In July, LiveOak Venture Partners led a $4.7 million Series A funding round for Telestax. The company plans to use the money on product development, customer support, and marketing. Telestax has more than 170 commercial customers including Avaya, MetTel, Ping An Bank, T-Mobile, Unifonic and NTT-AT. Its platform supports 900 million calls and 200 million messages daily.

In general, LiveOak VP looks to back “the best and brightest companies in Texas,” Srinivasan said

Originally, when Srinivasan met Ivanov two years ago, the company had a solid team tackling a problem in a large market. In a few years, the company demonstrated remarkable traction and did it in a scrappy fashion with little capital, Srinivasan said.

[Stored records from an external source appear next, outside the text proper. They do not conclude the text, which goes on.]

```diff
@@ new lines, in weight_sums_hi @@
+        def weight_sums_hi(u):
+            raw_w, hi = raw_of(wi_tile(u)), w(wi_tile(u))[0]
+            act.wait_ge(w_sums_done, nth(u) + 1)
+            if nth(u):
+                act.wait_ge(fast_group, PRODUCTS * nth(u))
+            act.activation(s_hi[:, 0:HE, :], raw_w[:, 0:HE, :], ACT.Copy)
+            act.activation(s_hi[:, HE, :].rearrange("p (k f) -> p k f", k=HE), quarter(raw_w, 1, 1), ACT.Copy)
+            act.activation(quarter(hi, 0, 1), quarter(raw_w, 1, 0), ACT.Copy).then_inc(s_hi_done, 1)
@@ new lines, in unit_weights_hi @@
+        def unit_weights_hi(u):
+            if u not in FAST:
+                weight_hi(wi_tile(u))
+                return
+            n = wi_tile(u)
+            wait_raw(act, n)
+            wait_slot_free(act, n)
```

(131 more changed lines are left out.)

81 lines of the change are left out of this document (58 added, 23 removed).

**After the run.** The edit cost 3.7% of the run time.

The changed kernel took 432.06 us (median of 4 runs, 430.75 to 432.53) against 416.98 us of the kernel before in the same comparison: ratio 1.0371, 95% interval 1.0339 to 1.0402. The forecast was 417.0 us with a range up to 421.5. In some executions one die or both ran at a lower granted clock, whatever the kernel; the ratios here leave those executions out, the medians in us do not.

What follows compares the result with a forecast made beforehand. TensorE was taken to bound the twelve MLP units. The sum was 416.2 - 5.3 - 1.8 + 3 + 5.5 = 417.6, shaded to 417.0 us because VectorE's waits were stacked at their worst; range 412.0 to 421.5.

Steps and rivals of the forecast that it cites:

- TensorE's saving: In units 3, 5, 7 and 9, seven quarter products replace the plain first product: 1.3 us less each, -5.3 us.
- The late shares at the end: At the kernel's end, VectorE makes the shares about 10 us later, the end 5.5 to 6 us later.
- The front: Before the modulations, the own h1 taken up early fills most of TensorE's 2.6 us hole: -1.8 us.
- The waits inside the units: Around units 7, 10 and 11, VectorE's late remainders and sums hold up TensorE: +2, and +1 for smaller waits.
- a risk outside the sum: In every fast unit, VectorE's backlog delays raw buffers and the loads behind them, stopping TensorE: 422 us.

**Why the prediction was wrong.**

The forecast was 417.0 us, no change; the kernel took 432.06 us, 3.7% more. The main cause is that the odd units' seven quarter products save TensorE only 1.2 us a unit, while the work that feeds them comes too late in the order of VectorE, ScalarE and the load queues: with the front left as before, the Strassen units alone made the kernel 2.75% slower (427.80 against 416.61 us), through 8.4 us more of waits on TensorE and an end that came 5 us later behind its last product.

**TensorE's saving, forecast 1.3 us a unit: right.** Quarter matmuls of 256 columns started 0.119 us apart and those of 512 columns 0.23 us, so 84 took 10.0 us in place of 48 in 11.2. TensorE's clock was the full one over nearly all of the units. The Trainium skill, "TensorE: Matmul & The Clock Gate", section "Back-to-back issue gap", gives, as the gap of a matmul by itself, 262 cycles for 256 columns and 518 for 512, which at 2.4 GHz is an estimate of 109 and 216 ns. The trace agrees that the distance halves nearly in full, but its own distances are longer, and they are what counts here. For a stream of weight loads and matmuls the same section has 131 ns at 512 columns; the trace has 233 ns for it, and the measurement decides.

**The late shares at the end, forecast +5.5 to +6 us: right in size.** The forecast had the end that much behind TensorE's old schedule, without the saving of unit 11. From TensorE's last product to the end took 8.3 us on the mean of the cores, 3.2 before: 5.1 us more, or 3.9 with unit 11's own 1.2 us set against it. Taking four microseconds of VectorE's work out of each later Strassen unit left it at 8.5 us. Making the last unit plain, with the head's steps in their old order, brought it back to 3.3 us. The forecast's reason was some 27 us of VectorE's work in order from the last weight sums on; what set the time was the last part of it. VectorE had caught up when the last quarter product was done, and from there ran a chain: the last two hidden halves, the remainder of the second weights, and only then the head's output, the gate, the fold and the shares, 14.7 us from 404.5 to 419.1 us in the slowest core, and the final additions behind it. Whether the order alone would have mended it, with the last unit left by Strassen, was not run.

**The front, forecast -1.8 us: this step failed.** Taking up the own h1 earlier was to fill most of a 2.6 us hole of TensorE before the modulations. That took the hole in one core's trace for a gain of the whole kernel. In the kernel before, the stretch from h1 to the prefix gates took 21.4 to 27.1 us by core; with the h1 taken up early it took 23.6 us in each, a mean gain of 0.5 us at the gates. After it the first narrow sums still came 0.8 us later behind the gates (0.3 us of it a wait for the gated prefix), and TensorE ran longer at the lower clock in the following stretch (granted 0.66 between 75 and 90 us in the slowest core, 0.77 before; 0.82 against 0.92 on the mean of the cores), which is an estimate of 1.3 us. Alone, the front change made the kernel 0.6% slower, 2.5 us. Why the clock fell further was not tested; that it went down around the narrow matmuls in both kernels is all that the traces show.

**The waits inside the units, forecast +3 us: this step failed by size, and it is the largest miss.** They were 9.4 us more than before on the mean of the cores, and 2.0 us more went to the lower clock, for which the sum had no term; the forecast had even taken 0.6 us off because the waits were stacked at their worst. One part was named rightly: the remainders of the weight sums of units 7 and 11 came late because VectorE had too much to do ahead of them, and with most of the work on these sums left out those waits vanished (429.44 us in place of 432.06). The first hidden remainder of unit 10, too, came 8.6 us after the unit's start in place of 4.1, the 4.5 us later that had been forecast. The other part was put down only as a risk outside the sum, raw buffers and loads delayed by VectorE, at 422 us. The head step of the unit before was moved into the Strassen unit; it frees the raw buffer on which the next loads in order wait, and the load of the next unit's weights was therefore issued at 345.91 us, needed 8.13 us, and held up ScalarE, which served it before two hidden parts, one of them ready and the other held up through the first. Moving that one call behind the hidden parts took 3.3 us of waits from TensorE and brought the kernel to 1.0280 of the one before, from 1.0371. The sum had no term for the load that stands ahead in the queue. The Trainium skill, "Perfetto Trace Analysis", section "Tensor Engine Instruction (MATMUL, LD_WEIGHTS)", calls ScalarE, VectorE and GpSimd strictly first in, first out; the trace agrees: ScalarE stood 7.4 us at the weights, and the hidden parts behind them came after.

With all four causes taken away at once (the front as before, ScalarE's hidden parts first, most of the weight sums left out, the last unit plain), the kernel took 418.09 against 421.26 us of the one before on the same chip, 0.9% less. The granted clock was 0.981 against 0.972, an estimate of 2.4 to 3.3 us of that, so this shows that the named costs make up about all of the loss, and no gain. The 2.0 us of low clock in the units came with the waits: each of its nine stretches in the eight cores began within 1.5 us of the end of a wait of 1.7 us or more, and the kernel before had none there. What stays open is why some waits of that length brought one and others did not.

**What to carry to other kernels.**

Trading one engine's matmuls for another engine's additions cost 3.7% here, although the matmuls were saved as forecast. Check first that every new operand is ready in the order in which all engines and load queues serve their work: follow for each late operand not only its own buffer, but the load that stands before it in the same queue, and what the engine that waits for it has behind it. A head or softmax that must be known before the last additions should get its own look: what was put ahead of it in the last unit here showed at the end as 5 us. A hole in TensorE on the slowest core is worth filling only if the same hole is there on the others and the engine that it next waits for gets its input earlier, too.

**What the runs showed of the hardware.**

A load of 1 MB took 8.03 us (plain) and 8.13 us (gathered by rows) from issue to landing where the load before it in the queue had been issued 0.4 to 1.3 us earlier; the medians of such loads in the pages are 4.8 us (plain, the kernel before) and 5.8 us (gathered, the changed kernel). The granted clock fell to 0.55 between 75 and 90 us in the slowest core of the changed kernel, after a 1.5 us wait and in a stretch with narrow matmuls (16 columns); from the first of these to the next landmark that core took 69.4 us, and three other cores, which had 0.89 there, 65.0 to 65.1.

Overall, LiveOak VP has 18 portfolio companies with 14 investments in Austin, two in Dallas, one each in Houston and San Antonio. One of its investments, StackEngine, got acquired by Oracle. It’s about to announce another investment in an Austin startup bringing the number of portfolio companies to 19 with 15 investments in Austin.

Srinivasan sees Austin’s investment landscape improving.

“There feels like there is a lot of capital available for the first round,” Srinivasan said. “The challenge comes in with the Series B round.”

LiveOak VP is cultivating relationships with firms on the coasts to come in and work with these opportunities, Srinivasan said.

“Things are a whole lot better,” he said.

The LiveOak VP fund is having some great success in the portfolio, which has raised $100 million in last 12 months, Srinivasan said.

“If we are there as the first institutional investors, big investors will follow us in subsequent rounds,” he said.

To be considered for an investment, entrepreneurs can submit plans on LiveOak VP’s website or get introduced by anyone that knows the LiveOak VP partners. Entrepreneurs can also email one of the partners directly using their first name and the domain LiveOakVP.com so Krishna@LiveOakVP.com.

“But you don’t need an introduction,” Srinivasan said. “A partner takes a look at every single email submission so we don’t miss out on a diamond in the rough. CS Disco came to us that way.”

It’s also a complete fallacy that Austin entrepreneurs don’t go after big ideas, Srinivasan said.

“Our portfolio is filled with people going after big ideas,” he said. “Telestax is a big idea.”